In opposition, Plaintiff argues that section 547(c)(4) provides a defense against preference actions when a creditor provides new value to a Debtor after the preferential transfer, but before the filing of the petition. Plaintiff contends that Defendant's alleged new value was made post-petition and thus cannot qualify under the new value exception. Further, Plaintiff clarifies that post-petition payments are otherwise unavoidable transfers, and thus cannot be counted to qualify for the new value exception. Plaintiff contends that Debtor made nine payments to account for the alleged new value described by the Defendant for a total of $174,166.55. Therefore, Plaintiff argues that the Debtor made otherwise unavoidable transfers for the rent in excess of the pre-petition debt. Summarily, Defendant cannot qualify for the new value exception based on the two reasons stated above.
After reviewing the Plaintiff's arguments, and the relevant law, this Court concludes that there are no genuine issues as to any material fact and that the moving party is not entitled to judgment as a matter of law. In a motion for summary judgment, in order to carry its burden of production, the moving party must either produce evidence negating an essential element of the nonmoving party's claim or defense or demonstrate that the nonmoving party does not have sufficient evidence of an essential element to carry its ultimate burden of persuasion at trial. Lopez v. Corporacion Azucarera de Puerto Rico, 938 F.2d 1510, 1516-17 (1st Cir. 1991); High Tech Gays v. Defense Indus. Sec. Clearance Office, 895 F.2d 563, 574 (9th Cir.1990).

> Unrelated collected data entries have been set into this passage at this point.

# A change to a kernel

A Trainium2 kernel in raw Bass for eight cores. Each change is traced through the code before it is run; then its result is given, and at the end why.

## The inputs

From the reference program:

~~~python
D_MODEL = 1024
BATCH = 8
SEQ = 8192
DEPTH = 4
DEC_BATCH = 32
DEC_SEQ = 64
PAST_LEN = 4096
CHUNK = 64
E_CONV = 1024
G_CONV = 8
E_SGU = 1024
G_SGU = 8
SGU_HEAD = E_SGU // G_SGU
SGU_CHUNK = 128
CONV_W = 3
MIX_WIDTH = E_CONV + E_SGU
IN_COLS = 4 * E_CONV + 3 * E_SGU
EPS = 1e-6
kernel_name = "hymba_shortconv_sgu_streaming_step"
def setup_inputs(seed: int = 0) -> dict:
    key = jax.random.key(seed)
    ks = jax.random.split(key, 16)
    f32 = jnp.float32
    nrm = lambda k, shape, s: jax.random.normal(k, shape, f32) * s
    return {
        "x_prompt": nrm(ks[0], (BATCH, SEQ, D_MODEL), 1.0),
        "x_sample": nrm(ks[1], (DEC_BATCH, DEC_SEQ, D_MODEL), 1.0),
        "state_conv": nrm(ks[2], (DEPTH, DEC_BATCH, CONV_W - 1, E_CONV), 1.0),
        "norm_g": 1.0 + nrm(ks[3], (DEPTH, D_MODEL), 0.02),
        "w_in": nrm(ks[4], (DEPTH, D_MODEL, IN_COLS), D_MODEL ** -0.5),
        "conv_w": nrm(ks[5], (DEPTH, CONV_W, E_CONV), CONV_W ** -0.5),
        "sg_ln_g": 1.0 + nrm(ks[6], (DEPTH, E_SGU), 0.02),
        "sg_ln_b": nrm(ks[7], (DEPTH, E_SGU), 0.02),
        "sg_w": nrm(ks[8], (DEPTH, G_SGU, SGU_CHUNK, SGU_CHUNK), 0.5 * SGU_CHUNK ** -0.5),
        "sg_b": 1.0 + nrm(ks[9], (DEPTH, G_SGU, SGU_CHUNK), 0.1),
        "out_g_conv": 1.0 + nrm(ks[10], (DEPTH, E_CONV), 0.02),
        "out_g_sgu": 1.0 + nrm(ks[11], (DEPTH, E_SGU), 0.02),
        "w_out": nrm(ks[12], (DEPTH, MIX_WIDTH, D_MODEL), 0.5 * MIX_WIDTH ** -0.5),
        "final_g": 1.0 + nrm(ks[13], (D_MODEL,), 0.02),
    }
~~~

This Court has previously adopted the minority reading of the subsequent new value exception. In re PMC Mktg. Corp., 09-02048, 2013 WL 5741826 (Bankr. D.P.R. Oct. 23, 2013) ("This Court adopts the minority approach of Section 547(c)(4).") The minority reading, consistent with the Supreme Court's guidance on statutory reading, is straightforward. "[U]nlike the majority rule, the minority yet emerging reading does not require that the subsequent new value remain unpaid, but does require that the preference payment be avoidable (i.e., statutory language "not otherwise unavoidable")." Id. The policy behind this reading is that "the subsequent new value exception as to facilitate creditors to continue dealing with a financially shaky debtor and to replenish an estate diminished by a preference. Accordingly, a creditor is entitled to only a one-time credit benefit for goods and services it later supplied." Id. In the case presently before the Court, Defendant fails to address why the first payment of $41,361.02 accounts for new value under the minority interpretation of the Code. Further, Defendant's alleged $77,210.23, cannot qualify for the new value exception because such amount accrued post-petition.
WHEREFORE, IT IS ORDERED that Defendant's Motion for Summary Judgment shall be, and it hereby is, DENIED. Clerk to schedule a pre-trial hearing.
SO ORDERED
San Juan, Puerto Rico, this 5th day of September, 2014.